Unlike the 33 law students who I previously wrote about, I imagine the greatest challenge of attending law school being learning how to translate seemingly pedantic words into judicial significance. To that end, while the attempted murder conviction in the Michael Dunn trial for the three boys who managed to live makes sense, it doesn’t make sense, to me, that there could be a mistrial regarding the actual fact that Jordan Davis is dead from the bullets Dunn fired. It’s not clear to me how a man who claims he initiated a confrontation over the volume of the “thug music” that Jordan Davis and his friends were listening too, who believes the teens reached for a gun, and then in response claims to have then reached into his glove compartment and fired ten times before the armed teens fired a single shot, isn’t found guilty of deliberately and willfully killing someone.

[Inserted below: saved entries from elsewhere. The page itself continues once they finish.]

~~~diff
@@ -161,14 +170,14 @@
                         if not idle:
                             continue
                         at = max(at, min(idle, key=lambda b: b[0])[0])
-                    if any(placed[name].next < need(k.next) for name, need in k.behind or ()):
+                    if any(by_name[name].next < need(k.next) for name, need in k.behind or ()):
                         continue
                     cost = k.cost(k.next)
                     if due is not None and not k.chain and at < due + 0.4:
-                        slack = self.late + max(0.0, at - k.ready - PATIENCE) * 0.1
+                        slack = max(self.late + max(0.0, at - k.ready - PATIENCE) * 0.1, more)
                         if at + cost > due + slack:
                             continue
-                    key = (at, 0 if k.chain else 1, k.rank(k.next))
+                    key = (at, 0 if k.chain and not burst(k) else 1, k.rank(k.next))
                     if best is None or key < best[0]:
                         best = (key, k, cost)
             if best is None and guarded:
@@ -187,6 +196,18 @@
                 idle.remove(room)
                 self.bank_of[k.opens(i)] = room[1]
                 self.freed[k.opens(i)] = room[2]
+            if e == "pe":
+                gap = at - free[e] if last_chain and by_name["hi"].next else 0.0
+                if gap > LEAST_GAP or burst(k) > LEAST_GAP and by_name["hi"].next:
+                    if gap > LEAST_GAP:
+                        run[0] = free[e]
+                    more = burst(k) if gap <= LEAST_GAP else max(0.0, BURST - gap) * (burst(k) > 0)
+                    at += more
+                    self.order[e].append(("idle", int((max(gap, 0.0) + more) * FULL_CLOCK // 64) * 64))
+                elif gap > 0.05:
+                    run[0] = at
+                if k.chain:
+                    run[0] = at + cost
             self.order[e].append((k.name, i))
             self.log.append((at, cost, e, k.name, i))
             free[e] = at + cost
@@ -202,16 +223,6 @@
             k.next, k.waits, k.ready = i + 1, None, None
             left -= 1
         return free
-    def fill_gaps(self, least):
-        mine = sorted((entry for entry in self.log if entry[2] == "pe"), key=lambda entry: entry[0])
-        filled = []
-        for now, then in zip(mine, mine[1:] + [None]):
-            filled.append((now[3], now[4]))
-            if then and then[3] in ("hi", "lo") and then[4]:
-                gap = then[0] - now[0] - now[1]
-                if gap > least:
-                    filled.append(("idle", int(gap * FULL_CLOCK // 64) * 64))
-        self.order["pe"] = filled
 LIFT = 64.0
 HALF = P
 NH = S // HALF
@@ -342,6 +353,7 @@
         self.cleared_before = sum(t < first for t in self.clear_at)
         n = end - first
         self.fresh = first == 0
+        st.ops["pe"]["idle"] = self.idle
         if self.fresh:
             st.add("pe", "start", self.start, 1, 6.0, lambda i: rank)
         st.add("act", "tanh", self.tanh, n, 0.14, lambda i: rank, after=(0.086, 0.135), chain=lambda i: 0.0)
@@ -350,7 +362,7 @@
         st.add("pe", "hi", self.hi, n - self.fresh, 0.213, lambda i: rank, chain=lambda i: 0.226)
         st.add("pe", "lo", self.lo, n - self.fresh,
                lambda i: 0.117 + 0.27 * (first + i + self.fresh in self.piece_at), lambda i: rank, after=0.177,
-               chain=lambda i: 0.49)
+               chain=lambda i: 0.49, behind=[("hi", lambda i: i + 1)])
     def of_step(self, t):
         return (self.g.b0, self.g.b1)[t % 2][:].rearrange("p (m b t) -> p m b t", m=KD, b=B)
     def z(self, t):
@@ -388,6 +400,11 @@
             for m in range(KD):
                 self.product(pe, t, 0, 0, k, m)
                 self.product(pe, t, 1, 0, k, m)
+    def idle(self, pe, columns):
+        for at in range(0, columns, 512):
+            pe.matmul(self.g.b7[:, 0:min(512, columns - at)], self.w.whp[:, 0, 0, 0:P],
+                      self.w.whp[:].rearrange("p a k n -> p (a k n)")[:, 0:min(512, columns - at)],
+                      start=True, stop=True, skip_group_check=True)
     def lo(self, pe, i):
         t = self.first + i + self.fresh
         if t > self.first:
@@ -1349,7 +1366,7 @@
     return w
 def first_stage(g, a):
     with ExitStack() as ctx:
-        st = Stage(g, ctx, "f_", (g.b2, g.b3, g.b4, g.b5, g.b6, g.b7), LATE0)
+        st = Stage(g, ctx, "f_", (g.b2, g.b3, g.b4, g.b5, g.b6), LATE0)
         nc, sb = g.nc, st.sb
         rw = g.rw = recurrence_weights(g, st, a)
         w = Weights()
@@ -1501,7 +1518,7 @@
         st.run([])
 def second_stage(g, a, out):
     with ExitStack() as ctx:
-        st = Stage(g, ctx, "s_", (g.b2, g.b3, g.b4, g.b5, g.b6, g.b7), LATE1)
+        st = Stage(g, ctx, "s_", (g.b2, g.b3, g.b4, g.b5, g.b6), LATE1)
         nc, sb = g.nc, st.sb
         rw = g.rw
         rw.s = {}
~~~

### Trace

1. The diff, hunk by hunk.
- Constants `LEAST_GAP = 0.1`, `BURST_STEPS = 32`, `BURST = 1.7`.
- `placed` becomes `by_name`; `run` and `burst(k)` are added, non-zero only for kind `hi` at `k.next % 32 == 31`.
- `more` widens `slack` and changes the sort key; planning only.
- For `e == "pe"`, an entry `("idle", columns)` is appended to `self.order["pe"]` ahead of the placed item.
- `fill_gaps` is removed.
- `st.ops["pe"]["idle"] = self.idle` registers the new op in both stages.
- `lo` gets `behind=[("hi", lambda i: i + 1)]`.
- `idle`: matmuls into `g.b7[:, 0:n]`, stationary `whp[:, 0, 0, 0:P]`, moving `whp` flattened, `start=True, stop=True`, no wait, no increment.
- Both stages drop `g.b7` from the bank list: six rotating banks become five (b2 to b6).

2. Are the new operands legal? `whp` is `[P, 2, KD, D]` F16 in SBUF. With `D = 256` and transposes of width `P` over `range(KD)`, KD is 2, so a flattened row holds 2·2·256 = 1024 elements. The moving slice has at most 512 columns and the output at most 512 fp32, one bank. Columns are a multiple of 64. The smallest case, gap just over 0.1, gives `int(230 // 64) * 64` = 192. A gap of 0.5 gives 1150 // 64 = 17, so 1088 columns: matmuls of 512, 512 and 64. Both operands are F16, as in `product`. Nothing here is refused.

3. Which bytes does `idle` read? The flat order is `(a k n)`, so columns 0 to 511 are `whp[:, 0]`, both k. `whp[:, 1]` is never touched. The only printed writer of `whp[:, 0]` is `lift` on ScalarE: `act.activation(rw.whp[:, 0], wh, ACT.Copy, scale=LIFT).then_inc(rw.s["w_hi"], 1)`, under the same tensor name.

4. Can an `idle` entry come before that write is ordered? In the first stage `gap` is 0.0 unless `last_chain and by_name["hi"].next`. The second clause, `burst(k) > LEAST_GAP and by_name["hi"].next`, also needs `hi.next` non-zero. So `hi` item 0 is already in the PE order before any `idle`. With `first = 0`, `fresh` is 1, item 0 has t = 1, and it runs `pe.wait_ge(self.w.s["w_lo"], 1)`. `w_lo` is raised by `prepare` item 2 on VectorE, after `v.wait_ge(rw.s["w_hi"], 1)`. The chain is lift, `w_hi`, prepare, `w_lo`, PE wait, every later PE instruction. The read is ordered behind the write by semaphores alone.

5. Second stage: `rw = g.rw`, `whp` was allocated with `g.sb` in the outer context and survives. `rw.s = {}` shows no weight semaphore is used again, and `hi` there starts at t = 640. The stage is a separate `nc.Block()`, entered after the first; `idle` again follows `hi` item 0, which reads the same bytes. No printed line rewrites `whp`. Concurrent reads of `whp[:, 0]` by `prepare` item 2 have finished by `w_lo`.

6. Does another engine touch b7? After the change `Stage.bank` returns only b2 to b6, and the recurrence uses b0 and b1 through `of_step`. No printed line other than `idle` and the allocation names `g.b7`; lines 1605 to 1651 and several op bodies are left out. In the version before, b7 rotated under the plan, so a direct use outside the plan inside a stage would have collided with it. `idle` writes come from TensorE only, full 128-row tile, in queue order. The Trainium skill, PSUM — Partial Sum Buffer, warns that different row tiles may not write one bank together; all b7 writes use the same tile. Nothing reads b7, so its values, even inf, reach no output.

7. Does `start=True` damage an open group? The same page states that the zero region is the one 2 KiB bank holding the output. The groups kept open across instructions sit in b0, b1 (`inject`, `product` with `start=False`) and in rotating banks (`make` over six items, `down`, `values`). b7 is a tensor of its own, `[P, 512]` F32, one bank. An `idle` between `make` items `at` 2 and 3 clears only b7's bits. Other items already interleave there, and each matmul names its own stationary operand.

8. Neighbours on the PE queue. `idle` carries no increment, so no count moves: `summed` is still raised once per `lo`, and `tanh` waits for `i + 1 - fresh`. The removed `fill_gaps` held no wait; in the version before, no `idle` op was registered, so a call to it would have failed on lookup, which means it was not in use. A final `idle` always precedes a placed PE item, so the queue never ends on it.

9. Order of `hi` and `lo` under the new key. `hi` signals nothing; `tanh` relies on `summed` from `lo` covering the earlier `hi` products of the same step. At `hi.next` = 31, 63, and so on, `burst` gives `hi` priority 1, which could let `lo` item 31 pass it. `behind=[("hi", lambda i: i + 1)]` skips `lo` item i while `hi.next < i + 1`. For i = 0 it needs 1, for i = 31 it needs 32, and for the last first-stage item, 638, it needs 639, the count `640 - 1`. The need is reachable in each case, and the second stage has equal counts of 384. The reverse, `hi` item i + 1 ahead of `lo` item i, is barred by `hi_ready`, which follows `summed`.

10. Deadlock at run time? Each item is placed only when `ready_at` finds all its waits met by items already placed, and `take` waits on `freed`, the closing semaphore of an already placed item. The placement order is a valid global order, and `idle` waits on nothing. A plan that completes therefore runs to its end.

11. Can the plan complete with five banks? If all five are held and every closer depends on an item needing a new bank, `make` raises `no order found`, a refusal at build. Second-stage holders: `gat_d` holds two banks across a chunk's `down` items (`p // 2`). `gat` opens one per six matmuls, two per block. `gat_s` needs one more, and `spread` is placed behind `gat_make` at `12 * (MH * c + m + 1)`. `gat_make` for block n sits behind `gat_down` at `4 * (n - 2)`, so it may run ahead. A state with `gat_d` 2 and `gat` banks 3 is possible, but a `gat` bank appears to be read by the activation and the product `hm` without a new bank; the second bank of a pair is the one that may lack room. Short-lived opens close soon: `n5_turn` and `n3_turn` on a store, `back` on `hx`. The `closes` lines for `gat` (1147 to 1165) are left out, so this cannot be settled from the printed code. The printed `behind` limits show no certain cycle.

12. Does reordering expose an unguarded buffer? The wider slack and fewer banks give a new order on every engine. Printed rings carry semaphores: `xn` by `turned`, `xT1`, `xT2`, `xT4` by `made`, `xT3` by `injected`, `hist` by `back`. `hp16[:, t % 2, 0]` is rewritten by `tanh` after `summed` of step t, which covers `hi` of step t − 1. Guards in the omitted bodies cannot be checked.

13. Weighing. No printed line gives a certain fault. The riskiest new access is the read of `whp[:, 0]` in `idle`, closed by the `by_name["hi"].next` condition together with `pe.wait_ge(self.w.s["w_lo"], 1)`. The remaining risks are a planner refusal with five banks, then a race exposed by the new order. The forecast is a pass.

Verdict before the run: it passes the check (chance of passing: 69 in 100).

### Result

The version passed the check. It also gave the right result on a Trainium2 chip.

Poor use of language underscores one of my many frustrations regarding both the George Zimmerman trial and the Michael Dunn trial. According to Juror B-37 in the Zimmerman case, Trayvon Martin “played a huge role in his death.” Continuing with this foolishness, Juror B-37 tells Anderson Cooper:
“He could have…When George confronted him, and he could have walked away and gone home. He didn’t have to come back and do whatever he did and come back and fight.”

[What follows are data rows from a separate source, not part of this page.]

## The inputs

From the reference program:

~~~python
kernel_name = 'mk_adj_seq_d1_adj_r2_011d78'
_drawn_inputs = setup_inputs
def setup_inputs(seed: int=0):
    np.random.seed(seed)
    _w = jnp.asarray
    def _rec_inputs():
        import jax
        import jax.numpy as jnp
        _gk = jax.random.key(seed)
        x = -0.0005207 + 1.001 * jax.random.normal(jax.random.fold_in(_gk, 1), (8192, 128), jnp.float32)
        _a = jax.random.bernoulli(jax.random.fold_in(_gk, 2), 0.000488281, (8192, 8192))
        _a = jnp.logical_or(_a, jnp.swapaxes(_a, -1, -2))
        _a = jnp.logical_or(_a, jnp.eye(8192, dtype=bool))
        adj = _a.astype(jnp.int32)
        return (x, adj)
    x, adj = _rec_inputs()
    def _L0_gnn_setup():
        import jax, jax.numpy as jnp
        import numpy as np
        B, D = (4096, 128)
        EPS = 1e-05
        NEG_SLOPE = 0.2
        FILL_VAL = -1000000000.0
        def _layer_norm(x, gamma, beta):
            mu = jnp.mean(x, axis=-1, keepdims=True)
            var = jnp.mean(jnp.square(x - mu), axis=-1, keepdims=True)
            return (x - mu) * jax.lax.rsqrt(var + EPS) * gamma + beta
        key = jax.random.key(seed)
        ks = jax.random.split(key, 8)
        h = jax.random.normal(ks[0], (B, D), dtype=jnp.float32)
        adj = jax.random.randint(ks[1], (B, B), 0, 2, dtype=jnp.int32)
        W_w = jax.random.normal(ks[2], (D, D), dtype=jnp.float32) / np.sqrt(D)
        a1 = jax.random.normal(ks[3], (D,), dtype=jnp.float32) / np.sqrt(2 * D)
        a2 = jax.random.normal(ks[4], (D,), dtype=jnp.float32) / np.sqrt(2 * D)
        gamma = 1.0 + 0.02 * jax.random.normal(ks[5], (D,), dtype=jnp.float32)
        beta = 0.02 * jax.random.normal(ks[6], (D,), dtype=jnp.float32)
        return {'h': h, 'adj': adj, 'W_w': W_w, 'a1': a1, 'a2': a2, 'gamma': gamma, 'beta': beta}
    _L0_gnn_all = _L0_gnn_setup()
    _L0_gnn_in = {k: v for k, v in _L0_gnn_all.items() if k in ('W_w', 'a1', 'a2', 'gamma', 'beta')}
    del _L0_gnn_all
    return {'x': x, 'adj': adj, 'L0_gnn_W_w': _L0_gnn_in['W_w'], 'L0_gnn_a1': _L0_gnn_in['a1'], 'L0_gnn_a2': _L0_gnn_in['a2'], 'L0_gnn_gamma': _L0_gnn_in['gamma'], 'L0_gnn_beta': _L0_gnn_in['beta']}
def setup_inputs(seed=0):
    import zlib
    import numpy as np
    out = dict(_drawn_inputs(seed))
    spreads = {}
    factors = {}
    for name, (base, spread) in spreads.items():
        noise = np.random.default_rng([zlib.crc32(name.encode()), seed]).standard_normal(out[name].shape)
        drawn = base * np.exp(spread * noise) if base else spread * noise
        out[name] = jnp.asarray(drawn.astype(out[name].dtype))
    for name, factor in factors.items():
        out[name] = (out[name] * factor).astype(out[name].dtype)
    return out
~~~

It never occurs to this woman that “George” was not entitled to confront Martin or that Trayvon Martin would have just “walked away and gone home” if “George” had not prevented him from doing so. Neither does she consider that the story of Martin “[coming] back and [doing] whatever he did” is Zimmerman’s account of how he murdered Trayvon Martin. This woman merely assumes Zimmerman’s credibility rather than requiring that he earn it. Juror B-37 is so inarticulate that one has to understand how systems of domination inform her remarks for them to be intelligible. For example, every individual plays a “huge” role in their death; without you first having life, you cannot meet your own death–you have to live to die. Martin left his home to purchase snacks, he didn’t plan to get himself killed by a stranger. He wanted to go home and was in fact heading there until George Zimmerman lethally ended his trip. The scenario Juror B-37 constructs only makes sense if black people are always responsible for what white people think of them; that black people should feel compelled to account for their whereabouts to any white person at anytime and in anyplace; that black people cannot feel threatened, and if they do, they can’t defend themselves.

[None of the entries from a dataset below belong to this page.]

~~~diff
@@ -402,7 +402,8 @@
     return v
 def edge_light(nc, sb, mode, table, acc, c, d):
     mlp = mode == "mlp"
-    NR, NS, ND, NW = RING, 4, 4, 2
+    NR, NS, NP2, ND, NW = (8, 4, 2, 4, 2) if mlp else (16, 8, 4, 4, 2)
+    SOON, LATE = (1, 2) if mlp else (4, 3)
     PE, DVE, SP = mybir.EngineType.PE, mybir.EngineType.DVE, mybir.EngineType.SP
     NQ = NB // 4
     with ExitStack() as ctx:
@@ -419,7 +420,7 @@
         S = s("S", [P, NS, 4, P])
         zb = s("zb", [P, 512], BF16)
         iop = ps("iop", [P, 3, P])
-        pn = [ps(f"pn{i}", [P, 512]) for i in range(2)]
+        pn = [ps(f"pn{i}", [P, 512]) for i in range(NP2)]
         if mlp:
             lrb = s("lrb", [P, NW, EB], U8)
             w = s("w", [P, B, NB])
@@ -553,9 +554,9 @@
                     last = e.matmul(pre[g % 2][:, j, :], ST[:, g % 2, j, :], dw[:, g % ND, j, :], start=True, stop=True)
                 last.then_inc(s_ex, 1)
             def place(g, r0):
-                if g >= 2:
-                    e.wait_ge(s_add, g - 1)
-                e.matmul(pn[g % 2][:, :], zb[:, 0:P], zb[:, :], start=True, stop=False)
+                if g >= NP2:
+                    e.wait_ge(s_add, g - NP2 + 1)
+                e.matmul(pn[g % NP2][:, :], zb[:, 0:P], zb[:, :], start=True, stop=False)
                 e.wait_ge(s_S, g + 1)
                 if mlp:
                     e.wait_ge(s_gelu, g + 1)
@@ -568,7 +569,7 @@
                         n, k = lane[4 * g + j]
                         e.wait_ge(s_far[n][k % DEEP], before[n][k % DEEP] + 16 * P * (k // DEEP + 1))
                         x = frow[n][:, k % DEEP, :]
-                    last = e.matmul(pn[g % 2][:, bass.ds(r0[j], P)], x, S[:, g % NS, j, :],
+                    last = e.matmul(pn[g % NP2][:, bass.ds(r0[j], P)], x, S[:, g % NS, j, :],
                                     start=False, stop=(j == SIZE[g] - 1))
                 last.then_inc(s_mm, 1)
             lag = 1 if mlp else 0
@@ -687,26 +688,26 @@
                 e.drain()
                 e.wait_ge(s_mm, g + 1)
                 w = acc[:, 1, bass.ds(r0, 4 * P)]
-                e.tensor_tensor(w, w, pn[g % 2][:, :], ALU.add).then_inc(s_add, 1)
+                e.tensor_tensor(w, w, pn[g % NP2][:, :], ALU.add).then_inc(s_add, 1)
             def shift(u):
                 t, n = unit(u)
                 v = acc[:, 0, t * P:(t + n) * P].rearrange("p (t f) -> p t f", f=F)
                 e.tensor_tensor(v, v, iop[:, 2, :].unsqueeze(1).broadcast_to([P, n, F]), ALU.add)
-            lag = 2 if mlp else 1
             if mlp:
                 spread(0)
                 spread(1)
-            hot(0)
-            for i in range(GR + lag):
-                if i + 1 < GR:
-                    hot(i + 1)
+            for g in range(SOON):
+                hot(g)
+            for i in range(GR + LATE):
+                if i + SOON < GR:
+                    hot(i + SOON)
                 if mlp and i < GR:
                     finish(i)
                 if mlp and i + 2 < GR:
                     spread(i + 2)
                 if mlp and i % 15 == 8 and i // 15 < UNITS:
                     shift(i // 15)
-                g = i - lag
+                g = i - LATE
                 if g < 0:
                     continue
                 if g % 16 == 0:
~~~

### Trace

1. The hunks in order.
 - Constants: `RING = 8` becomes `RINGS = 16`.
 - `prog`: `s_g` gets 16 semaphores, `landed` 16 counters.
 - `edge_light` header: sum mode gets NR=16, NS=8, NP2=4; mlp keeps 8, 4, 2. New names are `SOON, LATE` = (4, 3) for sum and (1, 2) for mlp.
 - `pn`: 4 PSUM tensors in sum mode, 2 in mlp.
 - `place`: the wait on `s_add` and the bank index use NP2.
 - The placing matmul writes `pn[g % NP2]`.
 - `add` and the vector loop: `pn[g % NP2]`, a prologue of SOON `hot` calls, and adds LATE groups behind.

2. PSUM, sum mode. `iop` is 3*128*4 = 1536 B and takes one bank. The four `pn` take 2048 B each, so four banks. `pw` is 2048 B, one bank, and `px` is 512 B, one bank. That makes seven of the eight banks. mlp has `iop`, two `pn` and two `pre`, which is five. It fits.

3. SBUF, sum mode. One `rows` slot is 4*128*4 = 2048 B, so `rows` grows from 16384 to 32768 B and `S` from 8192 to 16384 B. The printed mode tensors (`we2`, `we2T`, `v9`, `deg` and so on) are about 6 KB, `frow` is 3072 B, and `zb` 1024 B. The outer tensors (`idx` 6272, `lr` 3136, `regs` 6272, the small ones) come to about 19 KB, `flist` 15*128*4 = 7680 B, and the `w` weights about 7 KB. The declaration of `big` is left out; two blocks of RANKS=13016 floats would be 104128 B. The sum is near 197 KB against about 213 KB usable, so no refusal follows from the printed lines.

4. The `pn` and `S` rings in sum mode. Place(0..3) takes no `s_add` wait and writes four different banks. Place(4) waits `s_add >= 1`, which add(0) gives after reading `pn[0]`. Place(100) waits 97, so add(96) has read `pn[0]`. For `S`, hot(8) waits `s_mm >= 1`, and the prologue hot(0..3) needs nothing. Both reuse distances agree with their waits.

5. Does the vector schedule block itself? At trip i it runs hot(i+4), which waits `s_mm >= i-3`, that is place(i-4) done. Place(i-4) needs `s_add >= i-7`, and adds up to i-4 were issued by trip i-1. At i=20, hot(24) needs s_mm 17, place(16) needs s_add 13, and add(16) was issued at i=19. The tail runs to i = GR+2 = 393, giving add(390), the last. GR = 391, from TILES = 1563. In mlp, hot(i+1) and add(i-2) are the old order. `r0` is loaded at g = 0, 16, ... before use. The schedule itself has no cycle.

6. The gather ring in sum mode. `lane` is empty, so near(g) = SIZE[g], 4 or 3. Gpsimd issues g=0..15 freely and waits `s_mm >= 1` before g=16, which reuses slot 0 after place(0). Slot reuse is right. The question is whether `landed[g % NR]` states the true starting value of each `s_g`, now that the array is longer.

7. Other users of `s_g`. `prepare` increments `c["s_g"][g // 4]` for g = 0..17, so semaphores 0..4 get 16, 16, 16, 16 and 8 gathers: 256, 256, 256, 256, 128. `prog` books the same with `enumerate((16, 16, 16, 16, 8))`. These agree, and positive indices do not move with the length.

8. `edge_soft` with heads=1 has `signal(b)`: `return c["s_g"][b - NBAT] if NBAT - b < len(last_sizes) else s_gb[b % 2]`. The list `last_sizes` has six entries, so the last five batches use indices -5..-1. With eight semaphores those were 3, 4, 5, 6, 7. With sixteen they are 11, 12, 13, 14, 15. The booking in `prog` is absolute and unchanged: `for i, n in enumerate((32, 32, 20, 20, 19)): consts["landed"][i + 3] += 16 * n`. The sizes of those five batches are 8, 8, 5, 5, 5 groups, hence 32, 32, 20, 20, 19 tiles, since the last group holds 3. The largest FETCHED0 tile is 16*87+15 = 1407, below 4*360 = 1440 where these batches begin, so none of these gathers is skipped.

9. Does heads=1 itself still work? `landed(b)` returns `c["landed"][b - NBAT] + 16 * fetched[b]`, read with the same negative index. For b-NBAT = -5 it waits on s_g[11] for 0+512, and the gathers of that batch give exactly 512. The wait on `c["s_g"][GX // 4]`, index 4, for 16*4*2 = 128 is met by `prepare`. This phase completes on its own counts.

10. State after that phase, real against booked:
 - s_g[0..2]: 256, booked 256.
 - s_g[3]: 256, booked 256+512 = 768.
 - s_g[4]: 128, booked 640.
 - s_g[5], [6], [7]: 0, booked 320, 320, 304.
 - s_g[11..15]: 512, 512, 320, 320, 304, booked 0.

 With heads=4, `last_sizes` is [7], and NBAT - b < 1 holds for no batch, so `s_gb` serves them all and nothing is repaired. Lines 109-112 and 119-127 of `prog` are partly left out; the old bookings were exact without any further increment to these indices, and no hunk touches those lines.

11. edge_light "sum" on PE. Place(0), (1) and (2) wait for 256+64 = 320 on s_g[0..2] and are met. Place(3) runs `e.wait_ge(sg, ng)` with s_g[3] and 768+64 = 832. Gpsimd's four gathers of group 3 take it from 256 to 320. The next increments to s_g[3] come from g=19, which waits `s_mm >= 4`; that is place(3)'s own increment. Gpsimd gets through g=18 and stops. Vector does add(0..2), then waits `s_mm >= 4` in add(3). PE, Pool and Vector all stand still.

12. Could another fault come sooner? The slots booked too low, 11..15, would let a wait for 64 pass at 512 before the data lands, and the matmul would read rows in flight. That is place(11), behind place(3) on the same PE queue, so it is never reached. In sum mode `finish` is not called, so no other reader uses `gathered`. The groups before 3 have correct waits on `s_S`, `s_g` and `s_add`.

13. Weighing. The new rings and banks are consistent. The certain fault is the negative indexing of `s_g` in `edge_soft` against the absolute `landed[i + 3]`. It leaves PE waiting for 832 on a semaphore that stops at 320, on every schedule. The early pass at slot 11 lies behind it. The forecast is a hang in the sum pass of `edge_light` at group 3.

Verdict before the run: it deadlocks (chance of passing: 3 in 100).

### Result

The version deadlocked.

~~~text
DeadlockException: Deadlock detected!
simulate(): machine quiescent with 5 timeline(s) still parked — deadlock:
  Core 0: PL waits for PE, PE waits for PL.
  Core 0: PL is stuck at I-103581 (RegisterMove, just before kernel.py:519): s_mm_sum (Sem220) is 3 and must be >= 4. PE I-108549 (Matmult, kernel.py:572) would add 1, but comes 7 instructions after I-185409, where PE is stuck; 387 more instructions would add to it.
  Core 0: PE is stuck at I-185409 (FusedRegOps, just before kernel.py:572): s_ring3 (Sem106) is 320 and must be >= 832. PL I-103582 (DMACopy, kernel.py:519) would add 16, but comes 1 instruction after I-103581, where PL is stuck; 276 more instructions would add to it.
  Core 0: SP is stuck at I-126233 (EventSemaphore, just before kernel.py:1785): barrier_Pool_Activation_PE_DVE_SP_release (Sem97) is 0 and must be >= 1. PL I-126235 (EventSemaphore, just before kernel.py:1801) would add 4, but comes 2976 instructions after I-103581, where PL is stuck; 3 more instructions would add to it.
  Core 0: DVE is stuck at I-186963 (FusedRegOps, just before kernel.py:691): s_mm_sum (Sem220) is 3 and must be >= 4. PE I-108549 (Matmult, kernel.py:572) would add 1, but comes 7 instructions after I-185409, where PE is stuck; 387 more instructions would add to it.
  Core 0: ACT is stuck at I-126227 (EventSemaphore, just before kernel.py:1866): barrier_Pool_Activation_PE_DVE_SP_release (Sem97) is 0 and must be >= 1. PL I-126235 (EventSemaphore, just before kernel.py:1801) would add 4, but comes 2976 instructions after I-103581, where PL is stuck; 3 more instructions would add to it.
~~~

Now, according to Juror B-37’s logic, Michael Dunn “could have [driven] away and gone home.” Dunn didn’t live next door to those teenagers, they were all in cars so why couldn’t he have just driven away? So in this scenario, Juror B-37 is on to something, but in this case, Dunn driving away and moving beyond the situation seems meaningless. Moreover, just like Juror B-37, the Assistant State Attorney, John Guy, assumes that what the perpetrator alleges, accurately and honestly conveys what Davis said or didn’t say. Thus, Guy’s claim that Jordan Davis “didn’t have a weapon, he had a big mouth” ignores the fact that the defendant, Dunn, might just lack credibility. It’s not clear to me that Davis “had a big mouth.” What exactly makes Michael Dunn credible? This is a man who felt entitled to tell strangers in another vehicle how loud they were allowed to play music that he dislikes, who wounded three teenagers and killed one, and who then goes to a hotel with his girlfriend and orders pizza?!
With the verdict, both the State Attorney, Angela Corey, and Dunn’s attorney, Cory Strolla, plan to fight the verdict. We can only pray that they plan on leaving their guns at home.